Cuando murió mamá le prometí que
cuidaría de Sara, mi hermana pequeña. Como hombre de la familia debía cuidar a
mis mujeres. Me ocuparía de ella en su ausencia, no cabía la duda en tales
promesas.
Sara nació,
decía mamá, "faltita de fuerza y de inteligencia". El cordón
umbilical se le encajó en el cuello, y la pequeña, en el proceso del parto, se
tornó de un color azul que le mermó las capacidades. Lo único que no se llevó,
aquel bendito y maldito cordón, fue su sonrisa. Sara sonreía desde bien
temprano. A esas horas en las que aún no me había despertado, Sara sonreía.
—¿Qué pasó?
¡Valiente niña tonta!¡Desde por la mañana con esa boba sonrisa! –alcancé a
decir un día, en que ofuscado me topé con la mueca alegre de Sara, durante el
desayuno.
Las tortas me
llovieron desde lo alto, y no eran de avena. Más bien fueron las manos de mi
madre, poniendo en orden mis ideas.
—¡Jamás
vuelvas a decir nada semejante sobre tu hermana! Si todos lleváramos una sonrisa
desde la mañana. Una sonrisa especial, como la suya, el mundo, sería mejor
mundo. Ella es una bendición para esta familia.
Cuando hablaba
de familia mi madre se refería a nosotros tres. Papá se había marchado años
atrás, apenas unos meses después de que los médicos confirmaran el problema
cerebral de Sara. También los abuelos eran parte de la familia, pero ellos
vivían a cientos de kilómetros y solo les veíamos una vez al mes y en las
fiestas.
Entre las
pocas palabras que Sara aprendió a pronunciar, a partir de los cinco años,
estaban: viajar y viaje. Eran las que más sonaban en boca de mamá para excusar
la ausencia de mi padre.
—Está de
viaje. Sí, ese trabajo suyo que lo hace viajar constantemente...—respondía
ella, con su mejor sonrisa, a quienes —casi siempre de forma malintencionada—,
preguntaban por las ausencias de nuestro progenitor.
A medida que fui
creciendo, trataba de inventar los viajes de mi padre, por si alguna vez tenía
que salir en auxilio de mamá para sustentar sus mentiras. Le colocaba en el
Pacífico, en islas maravillosas que aparecían en la Enciclopedia: Bora Bora,
Guadalcanal, cuyo nombre nativo es Isatabu, o en la hermosa Aitutaki. A veces, le
imaginaba por Sudáfrica, recorriendo, con su maletín de doctor, tres ciudades:
Pretoria, Ciudad del Cabo, y Johannesburgo.
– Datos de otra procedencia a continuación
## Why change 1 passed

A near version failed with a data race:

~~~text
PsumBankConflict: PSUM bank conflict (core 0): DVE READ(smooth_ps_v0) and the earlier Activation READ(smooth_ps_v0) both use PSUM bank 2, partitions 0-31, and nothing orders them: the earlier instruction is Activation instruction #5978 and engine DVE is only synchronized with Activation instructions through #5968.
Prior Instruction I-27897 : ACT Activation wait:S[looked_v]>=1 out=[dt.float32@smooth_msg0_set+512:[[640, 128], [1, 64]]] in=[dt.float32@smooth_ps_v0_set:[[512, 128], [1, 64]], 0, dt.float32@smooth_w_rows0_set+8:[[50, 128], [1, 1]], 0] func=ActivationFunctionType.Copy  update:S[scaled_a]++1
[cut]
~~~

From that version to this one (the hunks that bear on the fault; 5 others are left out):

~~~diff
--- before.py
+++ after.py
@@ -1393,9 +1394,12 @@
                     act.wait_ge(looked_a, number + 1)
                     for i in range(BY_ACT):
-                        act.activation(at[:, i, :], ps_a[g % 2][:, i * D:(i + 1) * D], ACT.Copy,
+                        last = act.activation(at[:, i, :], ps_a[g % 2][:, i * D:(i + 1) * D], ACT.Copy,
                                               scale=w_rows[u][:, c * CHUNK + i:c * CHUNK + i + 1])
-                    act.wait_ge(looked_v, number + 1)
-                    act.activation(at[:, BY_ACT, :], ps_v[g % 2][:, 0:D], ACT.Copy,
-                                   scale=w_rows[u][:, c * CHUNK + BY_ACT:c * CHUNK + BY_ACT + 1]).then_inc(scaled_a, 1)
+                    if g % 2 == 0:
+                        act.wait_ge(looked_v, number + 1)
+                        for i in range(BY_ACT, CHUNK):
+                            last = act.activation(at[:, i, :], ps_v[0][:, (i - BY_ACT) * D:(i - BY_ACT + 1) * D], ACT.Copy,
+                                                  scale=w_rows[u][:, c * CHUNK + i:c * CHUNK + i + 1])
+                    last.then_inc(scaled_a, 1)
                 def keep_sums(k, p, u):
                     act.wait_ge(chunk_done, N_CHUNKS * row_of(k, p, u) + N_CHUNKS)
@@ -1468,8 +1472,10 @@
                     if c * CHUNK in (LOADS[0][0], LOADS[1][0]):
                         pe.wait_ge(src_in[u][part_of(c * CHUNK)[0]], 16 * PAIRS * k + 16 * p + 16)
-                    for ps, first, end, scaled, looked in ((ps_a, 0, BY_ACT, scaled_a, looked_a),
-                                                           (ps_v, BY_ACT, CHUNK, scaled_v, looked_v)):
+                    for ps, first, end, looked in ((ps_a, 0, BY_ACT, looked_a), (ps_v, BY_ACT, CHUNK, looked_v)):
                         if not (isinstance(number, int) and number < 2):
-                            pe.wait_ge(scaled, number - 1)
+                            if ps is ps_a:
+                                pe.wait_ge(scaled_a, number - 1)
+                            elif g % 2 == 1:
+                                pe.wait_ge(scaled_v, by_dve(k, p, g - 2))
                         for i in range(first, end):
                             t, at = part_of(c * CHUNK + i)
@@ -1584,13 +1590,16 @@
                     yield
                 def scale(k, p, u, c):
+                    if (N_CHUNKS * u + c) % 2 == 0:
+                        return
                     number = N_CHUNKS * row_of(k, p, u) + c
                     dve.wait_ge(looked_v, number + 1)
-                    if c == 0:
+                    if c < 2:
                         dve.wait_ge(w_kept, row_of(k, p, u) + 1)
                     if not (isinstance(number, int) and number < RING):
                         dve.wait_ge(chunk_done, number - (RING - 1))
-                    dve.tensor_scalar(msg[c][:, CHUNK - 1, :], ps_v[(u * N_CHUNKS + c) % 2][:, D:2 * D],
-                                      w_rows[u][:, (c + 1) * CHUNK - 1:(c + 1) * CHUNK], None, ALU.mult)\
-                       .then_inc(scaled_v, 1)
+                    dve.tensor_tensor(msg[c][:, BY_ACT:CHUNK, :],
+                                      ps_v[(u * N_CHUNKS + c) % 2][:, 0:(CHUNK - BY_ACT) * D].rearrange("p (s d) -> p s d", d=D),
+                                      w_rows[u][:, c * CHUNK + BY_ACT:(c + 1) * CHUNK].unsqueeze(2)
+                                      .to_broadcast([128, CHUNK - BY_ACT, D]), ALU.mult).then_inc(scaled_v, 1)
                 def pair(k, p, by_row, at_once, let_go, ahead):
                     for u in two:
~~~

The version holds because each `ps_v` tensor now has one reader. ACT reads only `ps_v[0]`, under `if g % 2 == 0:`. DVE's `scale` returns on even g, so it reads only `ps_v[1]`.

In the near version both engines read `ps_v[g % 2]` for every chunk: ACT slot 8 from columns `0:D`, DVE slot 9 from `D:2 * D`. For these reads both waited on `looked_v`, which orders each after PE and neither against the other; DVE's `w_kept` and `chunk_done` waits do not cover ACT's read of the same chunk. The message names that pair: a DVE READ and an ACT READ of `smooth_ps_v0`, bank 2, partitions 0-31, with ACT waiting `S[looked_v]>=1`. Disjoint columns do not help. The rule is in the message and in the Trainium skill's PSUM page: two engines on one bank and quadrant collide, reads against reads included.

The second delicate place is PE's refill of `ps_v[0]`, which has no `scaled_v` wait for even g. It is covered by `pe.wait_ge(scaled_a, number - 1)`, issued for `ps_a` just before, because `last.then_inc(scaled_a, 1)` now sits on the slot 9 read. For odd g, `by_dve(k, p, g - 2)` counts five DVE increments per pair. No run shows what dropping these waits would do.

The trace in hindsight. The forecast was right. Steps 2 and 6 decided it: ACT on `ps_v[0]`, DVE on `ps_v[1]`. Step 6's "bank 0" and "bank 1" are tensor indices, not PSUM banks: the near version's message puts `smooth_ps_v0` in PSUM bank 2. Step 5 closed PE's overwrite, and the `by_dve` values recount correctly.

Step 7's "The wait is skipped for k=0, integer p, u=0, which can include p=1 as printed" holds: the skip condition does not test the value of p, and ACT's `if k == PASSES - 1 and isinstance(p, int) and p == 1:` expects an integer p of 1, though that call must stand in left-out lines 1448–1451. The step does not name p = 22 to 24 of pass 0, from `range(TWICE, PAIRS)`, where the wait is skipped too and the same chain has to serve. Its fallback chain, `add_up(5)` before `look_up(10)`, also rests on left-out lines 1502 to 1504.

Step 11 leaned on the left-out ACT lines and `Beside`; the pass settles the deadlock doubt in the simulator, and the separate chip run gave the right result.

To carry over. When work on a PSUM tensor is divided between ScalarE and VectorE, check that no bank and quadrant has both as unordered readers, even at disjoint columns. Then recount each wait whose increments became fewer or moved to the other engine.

Las noches en las que máma trabajaba en el hospital, yo le contaba a Sara sobre los viajes
de papá. Le leía lo que la enciclopedia explicaba de aquellos lugares, y
aprovechaba para inventar a nuestro padre entre aquellas páginas del saber. Sara
viajó conmigo, cada noche, por medio mundo. Íbamos los tres: ella, con su
sonrisa limpia e inocente, el recuerdo de nuestro padre ausente, y yo.
Una tarde, al
regresar de la escuela, vimos un camión que transportaba aquella extraña máquina. Entre varios señores la colocaron en la esquina del Centro Comercial, que acababan de
inaugurar en el barrio. Cuando nos acercamos a preguntar, uno de los señores
nos contó que allí podríamos hacernos fotos. Fue magnífica la aventura de entrar
en la cámara gigante. Gastamos casi todos los ahorros en tiernas instantáneas. Diversas posturas, con muecas diferentes. La mayoría de las veces salíamos,
en las fotos movidos, con muecas extrañas, media cabeza o una oreja menos.
Pero, era muy divertido el fotomatón.
Han pasado
treinta años desde nuestras primeras fotos. Por aquel entonces las colocábamos
dentro de la Enciclopedia. Era como si hubiéramos viajado con papá. Todavía
hoy, buscamos un fotomatón allá donde vamos y nos metemos juntos a disfrutar de
las carcajadas. Ahora somos más en la familia: Marcos, mi marido, nuestros
pequeños de acogida (Ángela, Aarón y Luís) y mi querida Sara, mi hermana. Casi
no cabemos en las máquinas.
En cada ciudad
que visitamos, disfrutamos preguntando por lugares que tengan fotomatón (la gente nos
mira raro) y, durante unas horas, jugamos al recuerdo para traernos fotos
de las máquinas mágicas, así es como Sara suele llamarlas.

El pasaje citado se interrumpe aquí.